Assignment — Word for word, transcribe the material below from its first line to the line with "## The kernel before", both included.
**********
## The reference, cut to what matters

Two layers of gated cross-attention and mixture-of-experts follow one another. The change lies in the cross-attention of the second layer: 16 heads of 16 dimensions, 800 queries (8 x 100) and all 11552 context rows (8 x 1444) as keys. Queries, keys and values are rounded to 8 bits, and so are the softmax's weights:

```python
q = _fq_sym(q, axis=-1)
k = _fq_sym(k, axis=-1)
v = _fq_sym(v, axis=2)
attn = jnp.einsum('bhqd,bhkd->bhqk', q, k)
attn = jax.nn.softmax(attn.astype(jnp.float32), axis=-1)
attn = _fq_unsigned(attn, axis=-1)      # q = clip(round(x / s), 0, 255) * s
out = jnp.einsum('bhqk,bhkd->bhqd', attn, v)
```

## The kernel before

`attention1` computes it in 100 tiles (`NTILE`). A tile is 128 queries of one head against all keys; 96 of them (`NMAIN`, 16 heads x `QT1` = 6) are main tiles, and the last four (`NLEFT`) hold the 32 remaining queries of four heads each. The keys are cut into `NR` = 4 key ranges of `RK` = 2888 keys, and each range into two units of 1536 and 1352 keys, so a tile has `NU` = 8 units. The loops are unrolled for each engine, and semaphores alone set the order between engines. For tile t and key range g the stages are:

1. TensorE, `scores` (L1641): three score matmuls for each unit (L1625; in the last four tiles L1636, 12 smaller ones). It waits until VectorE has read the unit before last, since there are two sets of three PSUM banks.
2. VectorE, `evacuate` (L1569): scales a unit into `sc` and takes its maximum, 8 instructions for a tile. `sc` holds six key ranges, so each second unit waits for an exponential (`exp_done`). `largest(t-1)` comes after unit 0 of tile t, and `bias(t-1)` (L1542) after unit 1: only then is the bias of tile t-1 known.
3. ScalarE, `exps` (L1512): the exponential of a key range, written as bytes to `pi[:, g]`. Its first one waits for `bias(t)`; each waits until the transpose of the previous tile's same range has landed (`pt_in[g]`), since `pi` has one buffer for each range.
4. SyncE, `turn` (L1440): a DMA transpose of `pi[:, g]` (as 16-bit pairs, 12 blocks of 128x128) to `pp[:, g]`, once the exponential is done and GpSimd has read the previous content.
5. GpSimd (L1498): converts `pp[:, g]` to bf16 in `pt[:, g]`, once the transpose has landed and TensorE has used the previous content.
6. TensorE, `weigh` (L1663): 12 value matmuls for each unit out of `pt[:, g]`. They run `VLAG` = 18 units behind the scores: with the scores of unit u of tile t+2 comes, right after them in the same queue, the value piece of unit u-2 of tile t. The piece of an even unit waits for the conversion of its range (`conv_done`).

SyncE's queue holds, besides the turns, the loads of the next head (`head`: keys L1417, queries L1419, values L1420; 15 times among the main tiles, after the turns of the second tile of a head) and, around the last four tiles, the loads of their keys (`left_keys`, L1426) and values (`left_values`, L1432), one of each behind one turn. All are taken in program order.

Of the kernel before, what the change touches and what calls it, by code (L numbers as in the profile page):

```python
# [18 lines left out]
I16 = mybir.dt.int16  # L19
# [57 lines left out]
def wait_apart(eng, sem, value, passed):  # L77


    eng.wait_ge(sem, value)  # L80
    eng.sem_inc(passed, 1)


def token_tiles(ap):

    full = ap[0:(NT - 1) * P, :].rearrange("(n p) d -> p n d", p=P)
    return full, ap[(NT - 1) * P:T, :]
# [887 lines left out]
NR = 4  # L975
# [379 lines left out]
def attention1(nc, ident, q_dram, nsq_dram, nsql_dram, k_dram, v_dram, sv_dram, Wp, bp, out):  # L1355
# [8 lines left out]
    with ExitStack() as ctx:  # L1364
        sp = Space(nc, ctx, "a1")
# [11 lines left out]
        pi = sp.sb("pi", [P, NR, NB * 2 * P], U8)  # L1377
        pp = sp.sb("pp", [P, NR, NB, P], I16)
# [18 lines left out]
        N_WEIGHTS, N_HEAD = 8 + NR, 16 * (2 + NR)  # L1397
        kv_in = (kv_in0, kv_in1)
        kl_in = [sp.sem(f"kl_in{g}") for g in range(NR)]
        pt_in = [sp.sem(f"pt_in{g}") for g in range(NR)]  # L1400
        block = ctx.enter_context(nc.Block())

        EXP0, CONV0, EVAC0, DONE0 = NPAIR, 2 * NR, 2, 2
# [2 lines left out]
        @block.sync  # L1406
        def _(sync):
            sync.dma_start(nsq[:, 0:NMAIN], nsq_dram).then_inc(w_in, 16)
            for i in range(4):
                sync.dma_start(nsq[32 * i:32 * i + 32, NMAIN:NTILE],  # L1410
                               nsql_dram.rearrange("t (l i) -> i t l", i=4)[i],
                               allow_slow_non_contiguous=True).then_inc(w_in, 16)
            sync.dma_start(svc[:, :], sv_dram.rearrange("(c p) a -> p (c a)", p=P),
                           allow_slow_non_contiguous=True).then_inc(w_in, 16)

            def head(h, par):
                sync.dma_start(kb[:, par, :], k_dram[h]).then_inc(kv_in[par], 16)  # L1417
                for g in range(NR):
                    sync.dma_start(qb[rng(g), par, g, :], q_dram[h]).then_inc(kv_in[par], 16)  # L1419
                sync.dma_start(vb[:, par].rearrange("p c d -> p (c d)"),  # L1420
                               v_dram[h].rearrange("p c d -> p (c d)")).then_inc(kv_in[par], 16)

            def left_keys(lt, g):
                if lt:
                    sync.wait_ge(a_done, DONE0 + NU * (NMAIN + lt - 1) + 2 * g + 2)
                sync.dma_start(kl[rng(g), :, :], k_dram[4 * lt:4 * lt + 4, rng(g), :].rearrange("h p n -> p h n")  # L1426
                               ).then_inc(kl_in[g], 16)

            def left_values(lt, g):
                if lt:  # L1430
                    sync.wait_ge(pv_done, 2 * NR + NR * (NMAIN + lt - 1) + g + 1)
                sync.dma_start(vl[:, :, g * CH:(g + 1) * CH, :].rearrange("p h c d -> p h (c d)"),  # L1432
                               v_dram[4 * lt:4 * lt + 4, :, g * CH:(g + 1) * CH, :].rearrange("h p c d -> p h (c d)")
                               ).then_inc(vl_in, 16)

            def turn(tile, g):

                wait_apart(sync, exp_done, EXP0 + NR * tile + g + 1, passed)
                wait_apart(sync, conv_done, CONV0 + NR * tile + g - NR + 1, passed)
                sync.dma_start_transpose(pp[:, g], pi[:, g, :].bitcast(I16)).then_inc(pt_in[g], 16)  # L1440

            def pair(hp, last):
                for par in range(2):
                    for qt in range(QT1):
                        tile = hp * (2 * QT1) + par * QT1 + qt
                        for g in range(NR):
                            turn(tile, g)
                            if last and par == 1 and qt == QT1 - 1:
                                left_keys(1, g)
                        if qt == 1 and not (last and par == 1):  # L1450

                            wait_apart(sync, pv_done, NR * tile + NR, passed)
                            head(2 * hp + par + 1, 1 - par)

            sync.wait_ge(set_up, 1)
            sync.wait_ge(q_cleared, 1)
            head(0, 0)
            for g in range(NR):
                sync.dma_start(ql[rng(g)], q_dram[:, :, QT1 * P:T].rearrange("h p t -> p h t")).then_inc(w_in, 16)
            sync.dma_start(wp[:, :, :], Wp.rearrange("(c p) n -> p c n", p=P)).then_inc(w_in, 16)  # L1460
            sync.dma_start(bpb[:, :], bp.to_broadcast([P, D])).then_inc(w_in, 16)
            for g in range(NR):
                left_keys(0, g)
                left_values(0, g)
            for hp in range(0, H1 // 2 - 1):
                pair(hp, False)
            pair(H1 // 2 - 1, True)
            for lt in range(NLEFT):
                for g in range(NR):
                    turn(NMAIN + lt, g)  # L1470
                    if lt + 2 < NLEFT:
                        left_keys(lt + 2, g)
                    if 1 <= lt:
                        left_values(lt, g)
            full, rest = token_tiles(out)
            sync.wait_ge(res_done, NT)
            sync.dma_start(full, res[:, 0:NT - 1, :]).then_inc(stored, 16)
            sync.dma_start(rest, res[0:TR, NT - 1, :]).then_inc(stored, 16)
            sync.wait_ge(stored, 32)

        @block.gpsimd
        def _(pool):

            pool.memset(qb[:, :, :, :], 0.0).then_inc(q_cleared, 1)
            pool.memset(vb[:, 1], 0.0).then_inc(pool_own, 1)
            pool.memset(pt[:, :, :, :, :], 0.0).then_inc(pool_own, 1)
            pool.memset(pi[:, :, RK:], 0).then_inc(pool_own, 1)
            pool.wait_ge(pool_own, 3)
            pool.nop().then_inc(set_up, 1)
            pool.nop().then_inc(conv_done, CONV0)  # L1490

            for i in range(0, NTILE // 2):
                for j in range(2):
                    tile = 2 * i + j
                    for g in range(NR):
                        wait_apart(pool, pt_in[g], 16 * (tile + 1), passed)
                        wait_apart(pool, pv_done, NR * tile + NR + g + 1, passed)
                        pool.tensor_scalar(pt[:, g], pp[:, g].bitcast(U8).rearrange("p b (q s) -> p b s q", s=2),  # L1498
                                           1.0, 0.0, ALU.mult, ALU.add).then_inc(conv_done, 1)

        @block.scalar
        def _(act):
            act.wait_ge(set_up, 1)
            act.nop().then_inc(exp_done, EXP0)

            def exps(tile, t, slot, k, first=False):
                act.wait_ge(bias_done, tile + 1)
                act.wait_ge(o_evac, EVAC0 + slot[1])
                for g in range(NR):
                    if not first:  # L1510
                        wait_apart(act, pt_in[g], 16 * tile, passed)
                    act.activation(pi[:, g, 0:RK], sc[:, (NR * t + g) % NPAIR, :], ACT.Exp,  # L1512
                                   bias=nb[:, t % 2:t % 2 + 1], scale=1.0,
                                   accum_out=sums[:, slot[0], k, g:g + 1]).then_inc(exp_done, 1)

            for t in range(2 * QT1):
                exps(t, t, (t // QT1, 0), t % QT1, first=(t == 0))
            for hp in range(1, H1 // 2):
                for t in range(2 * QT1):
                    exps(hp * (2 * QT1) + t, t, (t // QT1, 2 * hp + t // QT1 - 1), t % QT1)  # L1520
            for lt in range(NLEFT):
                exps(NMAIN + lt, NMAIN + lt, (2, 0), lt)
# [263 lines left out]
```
**********
Your response —
## The reference, cut to what matters

Two layers of gated cross-attention and mixture-of-experts follow one another. The change lies in the cross-attention of the second layer: 16 heads of 16 dimensions, 800 queries (8 x 100) and all 11552 context rows (8 x 1444) as keys. Queries, keys and values are rounded to 8 bits, and so are the softmax's weights:

```python
q = _fq_sym(q, axis=-1)
k = _fq_sym(k, axis=-1)
v = _fq_sym(v, axis=2)
attn = jnp.einsum('bhqd,bhkd->bhqk', q, k)
attn = jax.nn.softmax(attn.astype(jnp.float32), axis=-1)
attn = _fq_unsigned(attn, axis=-1)      # q = clip(round(x / s), 0, 255) * s
out = jnp.einsum('bhqk,bhkd->bhqd', attn, v)
```

## The kernel before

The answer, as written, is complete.